**** WORKING DATA ****
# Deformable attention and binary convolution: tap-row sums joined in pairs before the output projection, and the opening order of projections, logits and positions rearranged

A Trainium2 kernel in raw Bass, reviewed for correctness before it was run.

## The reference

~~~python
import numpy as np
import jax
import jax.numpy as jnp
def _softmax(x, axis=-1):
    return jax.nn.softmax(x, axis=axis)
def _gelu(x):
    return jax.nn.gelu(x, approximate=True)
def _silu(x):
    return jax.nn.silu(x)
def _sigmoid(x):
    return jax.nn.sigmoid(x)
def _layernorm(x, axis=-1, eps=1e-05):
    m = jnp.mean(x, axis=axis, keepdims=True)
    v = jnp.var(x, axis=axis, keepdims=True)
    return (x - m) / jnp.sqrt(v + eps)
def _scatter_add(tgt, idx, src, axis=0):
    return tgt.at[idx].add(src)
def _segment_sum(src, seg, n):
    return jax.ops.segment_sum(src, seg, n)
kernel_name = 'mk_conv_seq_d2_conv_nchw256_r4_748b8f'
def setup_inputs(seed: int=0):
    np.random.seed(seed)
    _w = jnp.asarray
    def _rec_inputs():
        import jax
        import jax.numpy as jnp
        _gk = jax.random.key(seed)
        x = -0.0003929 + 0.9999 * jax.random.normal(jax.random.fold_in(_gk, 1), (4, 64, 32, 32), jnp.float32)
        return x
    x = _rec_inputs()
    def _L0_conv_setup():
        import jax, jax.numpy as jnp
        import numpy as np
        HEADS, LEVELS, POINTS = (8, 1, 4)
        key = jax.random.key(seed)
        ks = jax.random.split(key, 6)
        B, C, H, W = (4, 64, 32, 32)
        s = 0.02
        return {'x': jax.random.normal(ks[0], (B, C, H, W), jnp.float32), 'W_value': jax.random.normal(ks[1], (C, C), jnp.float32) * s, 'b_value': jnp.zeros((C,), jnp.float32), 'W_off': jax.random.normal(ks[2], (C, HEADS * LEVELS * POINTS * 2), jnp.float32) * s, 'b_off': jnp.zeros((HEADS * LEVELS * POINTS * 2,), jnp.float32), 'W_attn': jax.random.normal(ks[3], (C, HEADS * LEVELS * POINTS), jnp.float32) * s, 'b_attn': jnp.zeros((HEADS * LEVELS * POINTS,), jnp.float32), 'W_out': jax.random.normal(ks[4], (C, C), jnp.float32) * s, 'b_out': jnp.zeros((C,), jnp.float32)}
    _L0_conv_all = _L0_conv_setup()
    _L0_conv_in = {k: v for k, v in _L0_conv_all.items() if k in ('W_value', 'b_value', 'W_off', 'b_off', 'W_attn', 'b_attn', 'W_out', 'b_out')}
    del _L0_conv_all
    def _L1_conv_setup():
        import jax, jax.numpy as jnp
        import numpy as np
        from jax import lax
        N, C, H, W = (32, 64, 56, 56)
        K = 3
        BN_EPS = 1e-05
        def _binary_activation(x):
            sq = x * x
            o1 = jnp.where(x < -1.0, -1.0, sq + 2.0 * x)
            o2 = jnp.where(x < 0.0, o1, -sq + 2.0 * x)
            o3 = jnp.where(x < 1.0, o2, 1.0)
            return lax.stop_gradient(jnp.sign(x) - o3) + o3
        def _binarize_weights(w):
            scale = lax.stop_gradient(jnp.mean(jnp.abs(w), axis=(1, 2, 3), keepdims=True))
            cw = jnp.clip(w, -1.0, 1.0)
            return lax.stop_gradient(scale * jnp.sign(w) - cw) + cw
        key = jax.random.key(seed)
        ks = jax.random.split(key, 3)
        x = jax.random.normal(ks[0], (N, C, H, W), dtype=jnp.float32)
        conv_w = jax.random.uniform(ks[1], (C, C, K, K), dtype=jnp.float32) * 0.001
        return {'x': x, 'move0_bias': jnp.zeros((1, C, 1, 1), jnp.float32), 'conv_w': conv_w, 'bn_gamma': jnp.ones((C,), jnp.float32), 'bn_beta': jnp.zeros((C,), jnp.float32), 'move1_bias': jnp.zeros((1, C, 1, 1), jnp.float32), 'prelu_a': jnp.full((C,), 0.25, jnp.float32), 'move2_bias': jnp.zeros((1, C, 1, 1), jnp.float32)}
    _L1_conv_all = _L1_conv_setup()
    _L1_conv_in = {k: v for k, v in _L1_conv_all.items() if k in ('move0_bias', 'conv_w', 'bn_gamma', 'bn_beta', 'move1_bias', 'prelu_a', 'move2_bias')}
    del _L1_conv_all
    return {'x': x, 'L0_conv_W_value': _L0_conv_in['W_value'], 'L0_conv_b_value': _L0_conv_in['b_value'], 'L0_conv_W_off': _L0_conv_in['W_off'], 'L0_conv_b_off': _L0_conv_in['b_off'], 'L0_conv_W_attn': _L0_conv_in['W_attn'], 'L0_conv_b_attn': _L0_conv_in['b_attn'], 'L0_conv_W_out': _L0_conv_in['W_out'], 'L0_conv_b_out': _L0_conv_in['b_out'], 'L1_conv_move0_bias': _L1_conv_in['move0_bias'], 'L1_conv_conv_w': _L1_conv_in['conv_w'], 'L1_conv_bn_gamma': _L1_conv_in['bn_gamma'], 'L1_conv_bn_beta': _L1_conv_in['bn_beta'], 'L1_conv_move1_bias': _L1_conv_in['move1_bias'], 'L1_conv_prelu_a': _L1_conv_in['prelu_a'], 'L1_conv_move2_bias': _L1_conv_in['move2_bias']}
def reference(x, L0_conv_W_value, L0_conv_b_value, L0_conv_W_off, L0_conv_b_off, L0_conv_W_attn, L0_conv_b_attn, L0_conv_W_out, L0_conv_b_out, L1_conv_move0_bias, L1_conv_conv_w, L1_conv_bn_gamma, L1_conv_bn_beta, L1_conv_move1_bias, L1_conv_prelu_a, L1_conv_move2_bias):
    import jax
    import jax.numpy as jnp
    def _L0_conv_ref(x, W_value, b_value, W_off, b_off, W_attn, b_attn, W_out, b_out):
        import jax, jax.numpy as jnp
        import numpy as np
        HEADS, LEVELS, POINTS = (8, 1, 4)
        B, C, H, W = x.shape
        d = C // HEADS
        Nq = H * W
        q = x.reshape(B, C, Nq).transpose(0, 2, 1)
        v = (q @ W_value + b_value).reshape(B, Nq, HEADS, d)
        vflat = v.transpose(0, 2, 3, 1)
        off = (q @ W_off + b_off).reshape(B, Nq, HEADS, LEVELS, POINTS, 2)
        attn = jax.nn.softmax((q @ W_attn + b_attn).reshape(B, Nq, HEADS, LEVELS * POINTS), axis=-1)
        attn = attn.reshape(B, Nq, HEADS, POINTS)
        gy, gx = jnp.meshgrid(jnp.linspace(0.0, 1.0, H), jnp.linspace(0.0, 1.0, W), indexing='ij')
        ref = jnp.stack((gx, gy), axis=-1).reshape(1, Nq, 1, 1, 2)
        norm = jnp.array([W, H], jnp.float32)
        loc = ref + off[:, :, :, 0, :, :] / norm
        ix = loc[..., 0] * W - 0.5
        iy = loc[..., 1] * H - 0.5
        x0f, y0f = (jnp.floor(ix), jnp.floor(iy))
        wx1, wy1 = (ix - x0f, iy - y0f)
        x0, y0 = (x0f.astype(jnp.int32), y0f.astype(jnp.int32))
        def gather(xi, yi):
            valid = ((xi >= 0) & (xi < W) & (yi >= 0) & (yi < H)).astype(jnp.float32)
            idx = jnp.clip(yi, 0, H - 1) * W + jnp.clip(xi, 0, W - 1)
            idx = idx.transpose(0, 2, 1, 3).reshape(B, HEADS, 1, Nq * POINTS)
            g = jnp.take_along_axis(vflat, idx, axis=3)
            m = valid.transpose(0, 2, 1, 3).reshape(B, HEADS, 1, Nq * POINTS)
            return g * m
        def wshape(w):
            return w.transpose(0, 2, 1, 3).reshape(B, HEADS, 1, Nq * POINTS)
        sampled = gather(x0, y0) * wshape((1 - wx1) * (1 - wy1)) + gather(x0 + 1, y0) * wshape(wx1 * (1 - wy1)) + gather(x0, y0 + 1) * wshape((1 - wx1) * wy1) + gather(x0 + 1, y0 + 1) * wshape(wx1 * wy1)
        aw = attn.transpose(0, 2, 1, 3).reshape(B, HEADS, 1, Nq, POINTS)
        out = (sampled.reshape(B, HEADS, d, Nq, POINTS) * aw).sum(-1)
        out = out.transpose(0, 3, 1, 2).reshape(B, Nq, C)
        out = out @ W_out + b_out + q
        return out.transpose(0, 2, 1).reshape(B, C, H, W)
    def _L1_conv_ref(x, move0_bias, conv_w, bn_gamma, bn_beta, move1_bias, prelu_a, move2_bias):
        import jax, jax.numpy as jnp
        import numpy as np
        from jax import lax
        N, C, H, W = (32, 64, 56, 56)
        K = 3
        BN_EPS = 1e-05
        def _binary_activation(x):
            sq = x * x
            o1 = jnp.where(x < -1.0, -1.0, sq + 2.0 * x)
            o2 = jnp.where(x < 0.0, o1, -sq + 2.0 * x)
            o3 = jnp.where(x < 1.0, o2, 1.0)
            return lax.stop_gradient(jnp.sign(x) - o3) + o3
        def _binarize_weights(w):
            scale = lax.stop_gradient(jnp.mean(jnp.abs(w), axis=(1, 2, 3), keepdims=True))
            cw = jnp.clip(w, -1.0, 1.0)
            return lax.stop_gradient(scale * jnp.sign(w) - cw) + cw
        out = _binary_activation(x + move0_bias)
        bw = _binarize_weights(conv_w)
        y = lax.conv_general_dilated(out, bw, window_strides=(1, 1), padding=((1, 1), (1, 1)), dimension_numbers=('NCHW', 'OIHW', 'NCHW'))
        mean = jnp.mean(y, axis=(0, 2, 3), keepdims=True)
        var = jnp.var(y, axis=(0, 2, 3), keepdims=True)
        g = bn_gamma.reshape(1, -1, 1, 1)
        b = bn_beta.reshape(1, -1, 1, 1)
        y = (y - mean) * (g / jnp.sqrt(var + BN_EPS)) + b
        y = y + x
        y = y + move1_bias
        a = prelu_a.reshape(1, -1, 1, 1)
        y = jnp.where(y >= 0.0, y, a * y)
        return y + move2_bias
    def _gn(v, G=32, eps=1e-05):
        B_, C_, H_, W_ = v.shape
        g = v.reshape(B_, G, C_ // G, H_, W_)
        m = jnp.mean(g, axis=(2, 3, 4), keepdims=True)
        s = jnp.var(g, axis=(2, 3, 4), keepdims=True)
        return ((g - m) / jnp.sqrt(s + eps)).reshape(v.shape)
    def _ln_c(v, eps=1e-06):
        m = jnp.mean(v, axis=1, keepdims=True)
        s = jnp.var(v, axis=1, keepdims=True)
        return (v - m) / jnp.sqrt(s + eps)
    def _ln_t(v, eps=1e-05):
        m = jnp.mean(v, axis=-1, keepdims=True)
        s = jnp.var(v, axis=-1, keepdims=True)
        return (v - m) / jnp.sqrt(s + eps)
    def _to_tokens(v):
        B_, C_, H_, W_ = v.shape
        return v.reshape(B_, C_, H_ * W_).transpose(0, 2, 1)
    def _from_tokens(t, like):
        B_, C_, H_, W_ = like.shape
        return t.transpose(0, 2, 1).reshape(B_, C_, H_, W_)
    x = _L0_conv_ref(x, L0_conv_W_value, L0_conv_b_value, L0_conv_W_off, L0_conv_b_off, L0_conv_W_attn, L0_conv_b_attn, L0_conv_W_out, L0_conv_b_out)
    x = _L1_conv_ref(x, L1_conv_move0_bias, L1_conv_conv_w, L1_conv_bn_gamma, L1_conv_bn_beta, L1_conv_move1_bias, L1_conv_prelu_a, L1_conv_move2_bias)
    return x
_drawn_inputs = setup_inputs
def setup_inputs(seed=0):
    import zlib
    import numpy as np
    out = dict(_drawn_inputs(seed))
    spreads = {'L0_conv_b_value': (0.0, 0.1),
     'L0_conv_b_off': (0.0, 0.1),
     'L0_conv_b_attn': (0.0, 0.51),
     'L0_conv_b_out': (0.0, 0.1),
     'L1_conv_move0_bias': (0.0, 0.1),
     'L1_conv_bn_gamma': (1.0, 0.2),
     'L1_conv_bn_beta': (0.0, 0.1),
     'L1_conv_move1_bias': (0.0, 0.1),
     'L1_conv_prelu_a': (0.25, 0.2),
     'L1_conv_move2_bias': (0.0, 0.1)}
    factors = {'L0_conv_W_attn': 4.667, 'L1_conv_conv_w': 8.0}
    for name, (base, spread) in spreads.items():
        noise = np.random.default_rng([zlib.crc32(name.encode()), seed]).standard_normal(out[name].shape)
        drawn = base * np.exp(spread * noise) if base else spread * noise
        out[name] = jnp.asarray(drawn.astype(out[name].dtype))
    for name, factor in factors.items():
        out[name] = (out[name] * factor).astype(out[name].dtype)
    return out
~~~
****
**** WORKING DATA ****
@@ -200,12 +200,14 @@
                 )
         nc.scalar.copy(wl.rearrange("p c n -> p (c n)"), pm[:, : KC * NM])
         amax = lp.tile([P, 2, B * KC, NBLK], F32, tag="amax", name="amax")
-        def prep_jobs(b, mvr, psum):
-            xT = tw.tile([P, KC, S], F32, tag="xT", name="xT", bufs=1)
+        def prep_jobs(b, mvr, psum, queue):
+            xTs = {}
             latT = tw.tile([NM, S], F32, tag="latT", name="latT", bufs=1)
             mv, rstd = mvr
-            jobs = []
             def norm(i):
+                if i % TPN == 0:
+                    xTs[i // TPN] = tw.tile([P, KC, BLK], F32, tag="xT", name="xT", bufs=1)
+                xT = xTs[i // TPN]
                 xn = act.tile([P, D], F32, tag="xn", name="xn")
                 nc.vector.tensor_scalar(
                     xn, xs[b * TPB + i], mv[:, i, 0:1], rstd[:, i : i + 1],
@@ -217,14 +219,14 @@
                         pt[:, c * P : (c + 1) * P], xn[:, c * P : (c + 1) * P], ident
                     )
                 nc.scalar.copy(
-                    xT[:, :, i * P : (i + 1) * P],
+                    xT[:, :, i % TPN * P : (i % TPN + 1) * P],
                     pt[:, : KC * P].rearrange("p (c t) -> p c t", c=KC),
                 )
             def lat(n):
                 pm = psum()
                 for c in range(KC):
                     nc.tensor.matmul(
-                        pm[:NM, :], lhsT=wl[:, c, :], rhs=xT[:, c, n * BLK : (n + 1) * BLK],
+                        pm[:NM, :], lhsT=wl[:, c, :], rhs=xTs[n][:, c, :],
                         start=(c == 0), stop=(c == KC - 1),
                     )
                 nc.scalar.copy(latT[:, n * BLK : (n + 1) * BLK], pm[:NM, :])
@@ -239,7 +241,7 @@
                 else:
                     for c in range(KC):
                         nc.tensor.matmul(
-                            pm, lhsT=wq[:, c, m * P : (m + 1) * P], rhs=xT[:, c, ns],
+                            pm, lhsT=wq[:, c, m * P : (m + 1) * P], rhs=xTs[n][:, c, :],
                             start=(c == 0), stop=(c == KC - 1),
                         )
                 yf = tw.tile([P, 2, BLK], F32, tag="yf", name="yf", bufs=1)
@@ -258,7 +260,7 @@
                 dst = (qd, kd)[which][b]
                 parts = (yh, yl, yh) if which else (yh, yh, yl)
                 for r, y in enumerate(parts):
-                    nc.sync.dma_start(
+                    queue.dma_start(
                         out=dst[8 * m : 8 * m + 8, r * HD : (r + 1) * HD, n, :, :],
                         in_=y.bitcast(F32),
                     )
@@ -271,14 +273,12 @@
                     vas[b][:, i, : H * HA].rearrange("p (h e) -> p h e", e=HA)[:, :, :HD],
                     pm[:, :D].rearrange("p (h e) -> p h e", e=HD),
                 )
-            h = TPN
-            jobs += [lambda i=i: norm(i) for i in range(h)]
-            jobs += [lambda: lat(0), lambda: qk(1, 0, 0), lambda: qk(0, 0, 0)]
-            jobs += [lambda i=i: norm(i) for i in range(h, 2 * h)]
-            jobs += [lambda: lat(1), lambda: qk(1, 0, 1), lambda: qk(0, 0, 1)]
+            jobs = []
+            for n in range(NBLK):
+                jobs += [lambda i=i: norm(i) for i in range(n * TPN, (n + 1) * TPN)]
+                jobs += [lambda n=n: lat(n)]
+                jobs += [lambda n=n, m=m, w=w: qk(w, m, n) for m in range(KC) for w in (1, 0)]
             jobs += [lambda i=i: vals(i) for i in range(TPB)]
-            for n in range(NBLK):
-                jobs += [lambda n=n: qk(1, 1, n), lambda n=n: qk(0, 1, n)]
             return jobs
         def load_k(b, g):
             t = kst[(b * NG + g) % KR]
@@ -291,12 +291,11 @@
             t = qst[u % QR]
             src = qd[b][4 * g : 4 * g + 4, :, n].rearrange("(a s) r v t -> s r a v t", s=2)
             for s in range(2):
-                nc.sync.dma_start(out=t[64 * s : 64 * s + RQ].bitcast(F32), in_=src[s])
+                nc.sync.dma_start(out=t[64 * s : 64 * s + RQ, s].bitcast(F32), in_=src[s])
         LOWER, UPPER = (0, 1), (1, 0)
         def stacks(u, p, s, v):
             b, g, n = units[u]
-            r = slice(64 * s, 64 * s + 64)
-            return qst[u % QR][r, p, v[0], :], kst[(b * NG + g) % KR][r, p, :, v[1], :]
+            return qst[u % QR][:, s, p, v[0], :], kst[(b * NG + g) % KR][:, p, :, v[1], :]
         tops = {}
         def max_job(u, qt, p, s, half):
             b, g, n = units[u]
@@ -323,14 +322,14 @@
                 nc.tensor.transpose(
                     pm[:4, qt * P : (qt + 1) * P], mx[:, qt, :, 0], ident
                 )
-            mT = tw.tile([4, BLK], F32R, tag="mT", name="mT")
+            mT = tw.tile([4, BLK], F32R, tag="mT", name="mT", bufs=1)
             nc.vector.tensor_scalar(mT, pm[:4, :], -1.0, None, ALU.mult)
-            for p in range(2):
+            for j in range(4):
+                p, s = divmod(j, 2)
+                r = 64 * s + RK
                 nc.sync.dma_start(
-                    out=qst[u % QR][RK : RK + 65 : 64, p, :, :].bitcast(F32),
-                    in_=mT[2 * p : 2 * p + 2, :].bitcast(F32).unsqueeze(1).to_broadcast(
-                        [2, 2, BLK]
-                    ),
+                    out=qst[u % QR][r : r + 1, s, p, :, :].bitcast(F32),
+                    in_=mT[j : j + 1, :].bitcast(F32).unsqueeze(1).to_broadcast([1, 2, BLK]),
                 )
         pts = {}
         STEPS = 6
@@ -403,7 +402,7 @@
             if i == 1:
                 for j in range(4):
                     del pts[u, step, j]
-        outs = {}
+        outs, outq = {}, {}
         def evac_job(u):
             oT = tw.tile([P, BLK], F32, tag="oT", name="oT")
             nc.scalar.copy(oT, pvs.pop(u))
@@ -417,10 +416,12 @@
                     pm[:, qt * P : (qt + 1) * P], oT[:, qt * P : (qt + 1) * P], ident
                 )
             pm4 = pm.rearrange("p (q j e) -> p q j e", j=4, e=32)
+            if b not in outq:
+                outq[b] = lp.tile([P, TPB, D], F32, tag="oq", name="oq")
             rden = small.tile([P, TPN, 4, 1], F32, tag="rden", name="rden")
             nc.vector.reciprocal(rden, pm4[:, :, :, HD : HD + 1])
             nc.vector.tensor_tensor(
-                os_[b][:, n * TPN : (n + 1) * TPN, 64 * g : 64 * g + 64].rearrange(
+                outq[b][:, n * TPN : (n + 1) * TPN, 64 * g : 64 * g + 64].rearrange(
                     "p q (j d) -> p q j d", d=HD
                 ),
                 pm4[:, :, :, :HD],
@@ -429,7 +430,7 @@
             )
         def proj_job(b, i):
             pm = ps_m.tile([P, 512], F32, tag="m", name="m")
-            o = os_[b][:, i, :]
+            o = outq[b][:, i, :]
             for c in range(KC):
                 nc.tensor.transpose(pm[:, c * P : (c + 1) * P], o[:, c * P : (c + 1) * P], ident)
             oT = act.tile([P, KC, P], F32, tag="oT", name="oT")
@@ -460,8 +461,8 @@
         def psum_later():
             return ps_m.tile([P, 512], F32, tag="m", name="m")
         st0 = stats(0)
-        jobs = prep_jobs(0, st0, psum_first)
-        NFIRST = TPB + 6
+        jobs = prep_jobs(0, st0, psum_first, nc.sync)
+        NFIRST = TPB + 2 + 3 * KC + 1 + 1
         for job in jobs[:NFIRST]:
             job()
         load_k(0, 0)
****
PROMPT — If a line in the records holds the string "unsqueeze", count it, and give only the total.

EXERCISE RESULT — 2